The attack and defence were conducted during the winter with equal obstinacy, though the Allies, and particularly the English, suffered exceedingly from the severity of the weather, and the want of necessary supplies. The ordinary routine of siege duty was steadily pursued for nearly twelve months, relieved by occasional sallies and assaults, which had no decisive result, until the last desperate attempt of the Russians to raise the siege by attacking the line of the Tchernaya, speedily followed by the successful assault and capture of the place itself.

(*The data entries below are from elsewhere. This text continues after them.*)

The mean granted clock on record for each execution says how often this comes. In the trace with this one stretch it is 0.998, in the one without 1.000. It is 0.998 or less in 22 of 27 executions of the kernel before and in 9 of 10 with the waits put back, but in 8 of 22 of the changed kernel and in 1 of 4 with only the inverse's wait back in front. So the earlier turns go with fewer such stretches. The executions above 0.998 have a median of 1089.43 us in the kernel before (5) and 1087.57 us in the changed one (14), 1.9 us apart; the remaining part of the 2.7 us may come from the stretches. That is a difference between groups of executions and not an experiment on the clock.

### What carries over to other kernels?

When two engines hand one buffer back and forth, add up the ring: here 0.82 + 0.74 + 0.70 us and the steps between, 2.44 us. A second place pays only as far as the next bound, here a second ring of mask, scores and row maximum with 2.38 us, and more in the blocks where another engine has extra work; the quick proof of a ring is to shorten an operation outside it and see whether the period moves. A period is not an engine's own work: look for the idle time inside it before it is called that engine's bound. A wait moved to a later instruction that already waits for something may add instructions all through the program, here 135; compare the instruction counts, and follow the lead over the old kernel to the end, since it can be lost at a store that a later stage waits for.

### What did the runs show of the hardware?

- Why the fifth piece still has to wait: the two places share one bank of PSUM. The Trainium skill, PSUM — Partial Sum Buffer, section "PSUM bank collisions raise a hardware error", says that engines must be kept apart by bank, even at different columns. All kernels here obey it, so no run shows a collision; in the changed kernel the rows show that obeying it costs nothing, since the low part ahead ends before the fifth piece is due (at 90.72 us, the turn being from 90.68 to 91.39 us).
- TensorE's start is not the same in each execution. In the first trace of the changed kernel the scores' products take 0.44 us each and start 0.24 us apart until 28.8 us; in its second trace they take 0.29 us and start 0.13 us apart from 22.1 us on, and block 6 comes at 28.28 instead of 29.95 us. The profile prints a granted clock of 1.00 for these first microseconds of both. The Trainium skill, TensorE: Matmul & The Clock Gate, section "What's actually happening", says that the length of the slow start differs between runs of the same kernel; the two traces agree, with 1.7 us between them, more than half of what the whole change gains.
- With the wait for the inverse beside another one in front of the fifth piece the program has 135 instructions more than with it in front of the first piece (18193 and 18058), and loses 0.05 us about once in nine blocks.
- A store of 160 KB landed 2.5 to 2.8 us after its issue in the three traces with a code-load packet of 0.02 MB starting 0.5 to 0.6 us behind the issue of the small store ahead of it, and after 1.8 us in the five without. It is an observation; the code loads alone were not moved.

The unexpected duration of the siege of Sevastopol has astonished the world, and given rise to many strange speculations, and the promulgation of many marvellous opinions. Russian sympathizers have discerned in it the evidence of Russian superiority in combat, and unparalleled skill in engineering. Many crude opinions, too,

have been hazarded with regard to the mysterious nature of "earthworks," as though these were some Muscovite discovery in the art of military engineering, which would entirely revolutionize the science of attack and defence of fortified places. Quackery is not confined to professors of the healing art. We may, however, safely assume that there are not many secrets in the science of medicine or of war. Wise men in both professions laugh at such pretensions. We venture the opinion that the siege of Sevastopol was protracted, not because of the unparalleled skill of its defenders, much less of new discoveries which they had made in the art of defence, but solely because the besiegers neglected some of the very first principles laid down by the great instructors in the Art of War.

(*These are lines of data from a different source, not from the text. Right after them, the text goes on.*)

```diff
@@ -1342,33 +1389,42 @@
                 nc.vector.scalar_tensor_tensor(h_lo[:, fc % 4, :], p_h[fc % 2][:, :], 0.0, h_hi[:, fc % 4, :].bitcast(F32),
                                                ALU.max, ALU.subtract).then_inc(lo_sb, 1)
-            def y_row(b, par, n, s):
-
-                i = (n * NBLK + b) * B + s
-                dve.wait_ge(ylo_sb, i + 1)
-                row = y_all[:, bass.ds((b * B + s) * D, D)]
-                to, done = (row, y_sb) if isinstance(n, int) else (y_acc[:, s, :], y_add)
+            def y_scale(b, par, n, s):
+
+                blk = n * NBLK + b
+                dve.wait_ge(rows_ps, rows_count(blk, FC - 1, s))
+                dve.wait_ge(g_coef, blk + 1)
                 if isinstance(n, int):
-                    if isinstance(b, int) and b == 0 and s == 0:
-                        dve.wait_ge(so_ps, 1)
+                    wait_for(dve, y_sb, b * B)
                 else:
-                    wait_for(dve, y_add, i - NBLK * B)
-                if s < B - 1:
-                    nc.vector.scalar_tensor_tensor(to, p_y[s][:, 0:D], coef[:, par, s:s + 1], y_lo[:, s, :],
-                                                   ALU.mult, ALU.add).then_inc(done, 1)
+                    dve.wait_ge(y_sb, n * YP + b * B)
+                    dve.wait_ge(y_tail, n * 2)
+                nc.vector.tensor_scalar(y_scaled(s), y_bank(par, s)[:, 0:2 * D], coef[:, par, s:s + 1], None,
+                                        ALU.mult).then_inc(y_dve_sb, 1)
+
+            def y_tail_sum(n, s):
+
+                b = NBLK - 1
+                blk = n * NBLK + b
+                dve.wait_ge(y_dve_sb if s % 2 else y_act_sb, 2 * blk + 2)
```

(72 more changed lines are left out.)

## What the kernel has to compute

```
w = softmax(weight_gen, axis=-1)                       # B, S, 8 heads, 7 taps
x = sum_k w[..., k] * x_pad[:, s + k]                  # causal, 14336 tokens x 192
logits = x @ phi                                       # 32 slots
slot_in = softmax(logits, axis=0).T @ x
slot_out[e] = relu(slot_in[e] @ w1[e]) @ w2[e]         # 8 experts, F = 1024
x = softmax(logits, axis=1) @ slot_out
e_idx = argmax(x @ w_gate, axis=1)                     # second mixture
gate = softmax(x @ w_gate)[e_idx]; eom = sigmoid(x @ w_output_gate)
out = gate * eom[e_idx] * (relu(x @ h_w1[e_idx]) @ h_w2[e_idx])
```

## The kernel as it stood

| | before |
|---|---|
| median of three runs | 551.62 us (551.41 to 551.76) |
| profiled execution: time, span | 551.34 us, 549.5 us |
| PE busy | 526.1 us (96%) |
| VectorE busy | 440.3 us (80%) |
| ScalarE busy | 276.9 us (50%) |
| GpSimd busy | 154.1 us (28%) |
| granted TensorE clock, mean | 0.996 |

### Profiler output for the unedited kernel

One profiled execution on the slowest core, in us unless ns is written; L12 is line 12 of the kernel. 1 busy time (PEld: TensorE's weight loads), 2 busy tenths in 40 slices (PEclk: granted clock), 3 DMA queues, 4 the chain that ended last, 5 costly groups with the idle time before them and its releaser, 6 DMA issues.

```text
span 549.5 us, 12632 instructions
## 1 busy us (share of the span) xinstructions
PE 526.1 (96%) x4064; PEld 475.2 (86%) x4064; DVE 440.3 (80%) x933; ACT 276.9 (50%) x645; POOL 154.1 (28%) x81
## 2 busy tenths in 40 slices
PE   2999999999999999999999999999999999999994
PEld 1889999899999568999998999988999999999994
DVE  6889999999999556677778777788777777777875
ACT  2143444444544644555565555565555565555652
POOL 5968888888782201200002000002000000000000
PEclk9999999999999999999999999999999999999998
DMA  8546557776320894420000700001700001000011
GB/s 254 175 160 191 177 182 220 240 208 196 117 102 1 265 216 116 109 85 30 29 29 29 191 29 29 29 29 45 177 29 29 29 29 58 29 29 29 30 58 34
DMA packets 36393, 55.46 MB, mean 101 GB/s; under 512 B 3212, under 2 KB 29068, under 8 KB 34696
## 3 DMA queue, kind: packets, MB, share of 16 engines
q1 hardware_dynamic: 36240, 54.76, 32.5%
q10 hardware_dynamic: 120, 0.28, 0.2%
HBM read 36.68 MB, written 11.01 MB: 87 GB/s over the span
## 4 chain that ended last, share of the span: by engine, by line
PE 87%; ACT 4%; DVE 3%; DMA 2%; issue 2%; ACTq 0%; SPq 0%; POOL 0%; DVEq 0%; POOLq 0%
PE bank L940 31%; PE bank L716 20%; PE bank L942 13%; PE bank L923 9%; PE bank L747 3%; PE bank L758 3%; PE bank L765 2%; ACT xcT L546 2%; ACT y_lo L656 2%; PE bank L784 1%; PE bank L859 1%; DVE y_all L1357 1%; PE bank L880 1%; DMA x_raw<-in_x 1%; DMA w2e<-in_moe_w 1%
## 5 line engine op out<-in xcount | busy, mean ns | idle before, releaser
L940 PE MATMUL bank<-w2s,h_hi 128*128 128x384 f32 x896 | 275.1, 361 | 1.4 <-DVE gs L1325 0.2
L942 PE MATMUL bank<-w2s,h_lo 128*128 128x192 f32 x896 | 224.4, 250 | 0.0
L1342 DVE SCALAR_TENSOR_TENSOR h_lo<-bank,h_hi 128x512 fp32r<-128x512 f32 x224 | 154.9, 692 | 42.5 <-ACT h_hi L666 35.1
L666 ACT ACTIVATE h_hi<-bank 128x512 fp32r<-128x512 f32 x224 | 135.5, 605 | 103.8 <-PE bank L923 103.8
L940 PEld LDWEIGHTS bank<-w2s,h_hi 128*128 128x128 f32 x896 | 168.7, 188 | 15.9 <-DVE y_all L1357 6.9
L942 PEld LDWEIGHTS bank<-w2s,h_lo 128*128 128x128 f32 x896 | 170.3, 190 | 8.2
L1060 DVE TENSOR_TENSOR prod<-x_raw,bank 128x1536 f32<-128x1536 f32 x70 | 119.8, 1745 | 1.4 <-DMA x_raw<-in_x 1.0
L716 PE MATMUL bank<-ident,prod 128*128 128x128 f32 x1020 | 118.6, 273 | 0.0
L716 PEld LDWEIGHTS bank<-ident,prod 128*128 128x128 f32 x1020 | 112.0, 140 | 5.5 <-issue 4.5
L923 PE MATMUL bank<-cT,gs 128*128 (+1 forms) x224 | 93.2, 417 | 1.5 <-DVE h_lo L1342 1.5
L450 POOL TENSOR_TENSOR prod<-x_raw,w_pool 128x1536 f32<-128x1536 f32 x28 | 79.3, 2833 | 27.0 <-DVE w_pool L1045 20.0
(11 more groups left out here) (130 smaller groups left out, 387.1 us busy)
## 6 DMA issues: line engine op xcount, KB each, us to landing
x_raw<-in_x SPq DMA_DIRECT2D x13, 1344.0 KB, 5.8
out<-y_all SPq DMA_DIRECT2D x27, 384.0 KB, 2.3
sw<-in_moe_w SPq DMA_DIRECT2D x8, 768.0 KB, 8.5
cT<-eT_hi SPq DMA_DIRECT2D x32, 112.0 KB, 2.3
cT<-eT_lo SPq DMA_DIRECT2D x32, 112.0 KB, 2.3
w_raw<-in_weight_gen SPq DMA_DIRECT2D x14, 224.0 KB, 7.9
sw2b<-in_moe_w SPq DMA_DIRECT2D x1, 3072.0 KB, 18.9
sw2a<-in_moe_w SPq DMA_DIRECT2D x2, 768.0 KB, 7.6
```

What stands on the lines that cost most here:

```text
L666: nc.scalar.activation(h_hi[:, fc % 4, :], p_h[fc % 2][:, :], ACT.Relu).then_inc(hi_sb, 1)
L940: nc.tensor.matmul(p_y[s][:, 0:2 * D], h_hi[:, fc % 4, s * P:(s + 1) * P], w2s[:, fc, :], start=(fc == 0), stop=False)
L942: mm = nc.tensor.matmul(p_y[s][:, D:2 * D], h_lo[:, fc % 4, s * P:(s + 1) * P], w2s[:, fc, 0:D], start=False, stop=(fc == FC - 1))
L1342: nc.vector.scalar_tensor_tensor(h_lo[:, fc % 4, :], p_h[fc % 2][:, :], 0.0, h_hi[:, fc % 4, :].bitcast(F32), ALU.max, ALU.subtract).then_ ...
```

Marshal Vauban, the highest authority on this subject with military men, says, in his "Attaque des Places," "The success of the assailants will depend upon several things." 1. "The investment of the place." 2. "On the amount of force we can bring to the attack. In attacking a fortified place the besieging force should be at least five times as numerous as the garrison." 3. "On the superiority of the besiegers in artillery. *** After the investment, the next step is to subdue the artillery of the place." Now all these alleged necessary conditions of success seem to have been totally disregarded by the Allies. Sevastopol has not been "invested" to this day. From the day the trenches were opened to the hour of its fall, it was open to the north, and in uninterrupted communication with the Russian army in the field. The required superiority in the besieging force was never possessed by the Allies, for, from the most reliable accounts, they have never had, at the most, more than a bare equality of numbers. The old marshal's third condition has been equally disregarded. "To subdue the artillery of the place," is held to be a sine qua non by military men, which, if neglected, can only be atoned for by the sacrifice of men. But if the reports from the Crimea may be relied upon, Sevastopol has constantly been superior to its assailants in both the number and calibre of its guns.

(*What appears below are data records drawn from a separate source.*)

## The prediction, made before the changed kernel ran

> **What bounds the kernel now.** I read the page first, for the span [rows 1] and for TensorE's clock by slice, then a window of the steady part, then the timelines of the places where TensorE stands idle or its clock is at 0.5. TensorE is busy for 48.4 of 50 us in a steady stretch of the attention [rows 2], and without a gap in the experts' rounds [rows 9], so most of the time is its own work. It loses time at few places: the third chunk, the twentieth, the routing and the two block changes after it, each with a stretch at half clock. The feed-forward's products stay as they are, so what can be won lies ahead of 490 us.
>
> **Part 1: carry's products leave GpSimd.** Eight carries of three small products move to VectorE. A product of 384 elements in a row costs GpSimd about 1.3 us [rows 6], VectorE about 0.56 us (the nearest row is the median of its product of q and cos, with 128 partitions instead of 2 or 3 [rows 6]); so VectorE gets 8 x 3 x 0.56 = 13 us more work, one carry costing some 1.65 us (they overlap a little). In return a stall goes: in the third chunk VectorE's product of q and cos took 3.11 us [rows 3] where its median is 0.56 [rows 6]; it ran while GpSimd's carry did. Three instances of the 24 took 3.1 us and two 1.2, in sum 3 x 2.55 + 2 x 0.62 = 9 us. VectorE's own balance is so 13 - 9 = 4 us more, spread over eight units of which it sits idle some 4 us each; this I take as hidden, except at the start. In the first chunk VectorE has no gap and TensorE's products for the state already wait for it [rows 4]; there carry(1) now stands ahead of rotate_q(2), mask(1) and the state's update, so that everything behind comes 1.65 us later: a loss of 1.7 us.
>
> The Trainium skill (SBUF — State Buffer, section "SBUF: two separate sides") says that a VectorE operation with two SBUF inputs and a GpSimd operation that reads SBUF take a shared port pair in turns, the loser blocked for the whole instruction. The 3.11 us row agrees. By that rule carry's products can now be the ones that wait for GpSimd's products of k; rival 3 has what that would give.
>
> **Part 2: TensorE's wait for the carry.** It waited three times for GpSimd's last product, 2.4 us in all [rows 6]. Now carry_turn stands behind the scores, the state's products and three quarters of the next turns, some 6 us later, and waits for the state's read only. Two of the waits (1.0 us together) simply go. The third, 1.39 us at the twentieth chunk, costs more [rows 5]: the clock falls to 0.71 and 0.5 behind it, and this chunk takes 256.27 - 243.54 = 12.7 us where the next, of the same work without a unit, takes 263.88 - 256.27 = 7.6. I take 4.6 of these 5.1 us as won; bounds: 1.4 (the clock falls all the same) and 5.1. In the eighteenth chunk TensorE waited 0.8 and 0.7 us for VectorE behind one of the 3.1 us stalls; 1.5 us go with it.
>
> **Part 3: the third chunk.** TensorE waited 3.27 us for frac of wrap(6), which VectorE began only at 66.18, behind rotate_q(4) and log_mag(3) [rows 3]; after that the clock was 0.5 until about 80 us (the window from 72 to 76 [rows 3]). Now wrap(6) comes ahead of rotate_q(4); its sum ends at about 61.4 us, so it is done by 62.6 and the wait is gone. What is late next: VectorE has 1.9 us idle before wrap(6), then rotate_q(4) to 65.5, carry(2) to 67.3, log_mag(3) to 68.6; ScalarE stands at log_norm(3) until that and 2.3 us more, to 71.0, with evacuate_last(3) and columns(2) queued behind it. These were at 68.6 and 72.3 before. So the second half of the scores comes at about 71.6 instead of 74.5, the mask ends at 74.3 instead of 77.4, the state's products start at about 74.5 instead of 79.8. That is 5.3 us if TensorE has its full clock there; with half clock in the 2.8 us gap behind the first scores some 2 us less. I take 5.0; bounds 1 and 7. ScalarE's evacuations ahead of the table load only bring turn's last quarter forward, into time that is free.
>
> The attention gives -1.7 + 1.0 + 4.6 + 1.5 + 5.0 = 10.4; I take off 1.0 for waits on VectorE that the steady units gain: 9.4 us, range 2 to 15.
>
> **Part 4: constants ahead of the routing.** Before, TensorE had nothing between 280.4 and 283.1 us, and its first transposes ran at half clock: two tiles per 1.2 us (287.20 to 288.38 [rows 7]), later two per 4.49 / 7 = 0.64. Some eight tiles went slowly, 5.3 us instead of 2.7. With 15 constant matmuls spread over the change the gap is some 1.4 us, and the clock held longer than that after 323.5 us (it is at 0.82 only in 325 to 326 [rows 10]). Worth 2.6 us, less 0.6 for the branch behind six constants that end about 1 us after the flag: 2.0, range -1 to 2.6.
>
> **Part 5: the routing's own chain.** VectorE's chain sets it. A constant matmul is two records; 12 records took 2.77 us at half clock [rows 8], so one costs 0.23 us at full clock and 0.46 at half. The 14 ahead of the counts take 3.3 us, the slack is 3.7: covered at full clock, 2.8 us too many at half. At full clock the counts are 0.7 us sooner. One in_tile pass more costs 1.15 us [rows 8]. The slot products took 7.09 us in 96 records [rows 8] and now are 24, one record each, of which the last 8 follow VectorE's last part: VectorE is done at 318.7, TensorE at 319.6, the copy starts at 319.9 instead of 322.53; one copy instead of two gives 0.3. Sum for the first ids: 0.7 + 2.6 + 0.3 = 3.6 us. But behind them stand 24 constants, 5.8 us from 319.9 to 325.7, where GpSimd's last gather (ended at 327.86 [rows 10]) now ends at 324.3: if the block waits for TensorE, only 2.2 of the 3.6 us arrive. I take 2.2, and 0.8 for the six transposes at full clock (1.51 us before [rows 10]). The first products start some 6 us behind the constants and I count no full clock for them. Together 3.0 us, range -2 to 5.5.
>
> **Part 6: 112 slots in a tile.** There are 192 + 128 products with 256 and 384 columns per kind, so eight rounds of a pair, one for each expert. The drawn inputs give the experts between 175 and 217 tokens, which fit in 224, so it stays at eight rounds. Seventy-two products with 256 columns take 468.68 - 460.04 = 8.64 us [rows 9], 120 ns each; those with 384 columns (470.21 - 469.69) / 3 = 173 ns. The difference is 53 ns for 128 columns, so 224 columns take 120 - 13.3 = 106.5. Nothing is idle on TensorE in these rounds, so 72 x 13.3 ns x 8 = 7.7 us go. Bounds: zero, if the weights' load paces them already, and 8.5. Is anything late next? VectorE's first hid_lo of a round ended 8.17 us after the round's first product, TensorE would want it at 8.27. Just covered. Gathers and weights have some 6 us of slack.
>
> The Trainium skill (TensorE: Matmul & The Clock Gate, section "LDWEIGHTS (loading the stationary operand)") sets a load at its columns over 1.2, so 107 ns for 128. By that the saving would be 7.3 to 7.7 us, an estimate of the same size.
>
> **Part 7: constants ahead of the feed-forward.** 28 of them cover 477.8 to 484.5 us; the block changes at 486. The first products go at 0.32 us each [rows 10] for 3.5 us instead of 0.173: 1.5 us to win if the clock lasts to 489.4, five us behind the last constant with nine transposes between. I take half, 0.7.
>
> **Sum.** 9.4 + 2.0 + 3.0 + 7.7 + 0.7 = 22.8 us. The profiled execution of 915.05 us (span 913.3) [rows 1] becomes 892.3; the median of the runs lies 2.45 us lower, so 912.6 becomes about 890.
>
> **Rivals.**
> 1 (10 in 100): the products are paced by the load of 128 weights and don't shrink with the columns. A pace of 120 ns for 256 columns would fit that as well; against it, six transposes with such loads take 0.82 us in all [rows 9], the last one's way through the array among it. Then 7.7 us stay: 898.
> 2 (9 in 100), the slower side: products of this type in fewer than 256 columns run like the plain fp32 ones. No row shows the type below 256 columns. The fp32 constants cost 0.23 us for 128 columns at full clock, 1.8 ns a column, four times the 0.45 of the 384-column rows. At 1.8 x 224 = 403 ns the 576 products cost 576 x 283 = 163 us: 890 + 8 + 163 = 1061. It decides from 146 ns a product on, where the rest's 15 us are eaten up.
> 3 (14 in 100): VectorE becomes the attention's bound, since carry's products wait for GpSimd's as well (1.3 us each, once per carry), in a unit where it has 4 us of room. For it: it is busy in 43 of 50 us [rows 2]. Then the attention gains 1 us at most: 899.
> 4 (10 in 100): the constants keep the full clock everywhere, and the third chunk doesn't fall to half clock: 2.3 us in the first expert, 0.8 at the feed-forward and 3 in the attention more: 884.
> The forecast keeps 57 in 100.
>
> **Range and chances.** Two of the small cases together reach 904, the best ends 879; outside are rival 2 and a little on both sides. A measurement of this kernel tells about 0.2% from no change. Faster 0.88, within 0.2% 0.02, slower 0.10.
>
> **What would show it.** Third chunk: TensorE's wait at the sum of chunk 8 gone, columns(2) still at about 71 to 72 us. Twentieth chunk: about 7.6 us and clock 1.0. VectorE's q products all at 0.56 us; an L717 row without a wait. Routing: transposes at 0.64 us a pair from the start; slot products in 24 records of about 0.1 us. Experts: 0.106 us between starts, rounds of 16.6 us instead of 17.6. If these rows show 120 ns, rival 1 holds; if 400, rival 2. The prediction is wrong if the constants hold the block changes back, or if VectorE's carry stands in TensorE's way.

Vauban makes the success of an attack depend on several other things; but those mentioned are sufficient to show that the protracted defence of Sevastopol may be accounted for without assuming any remarkable discoveries in engineering on the part of General Todtleben, or any special virtues in the "earthworks" thrown up under his direction. "Earthworks" are simply ramparts of earth thrown up to furnish an extempore protection when time is wanted to erect more durable defences; and, so far from being novelties, they were doubtless the earliest method resorted to, to strengthen a position threatened by an enemy.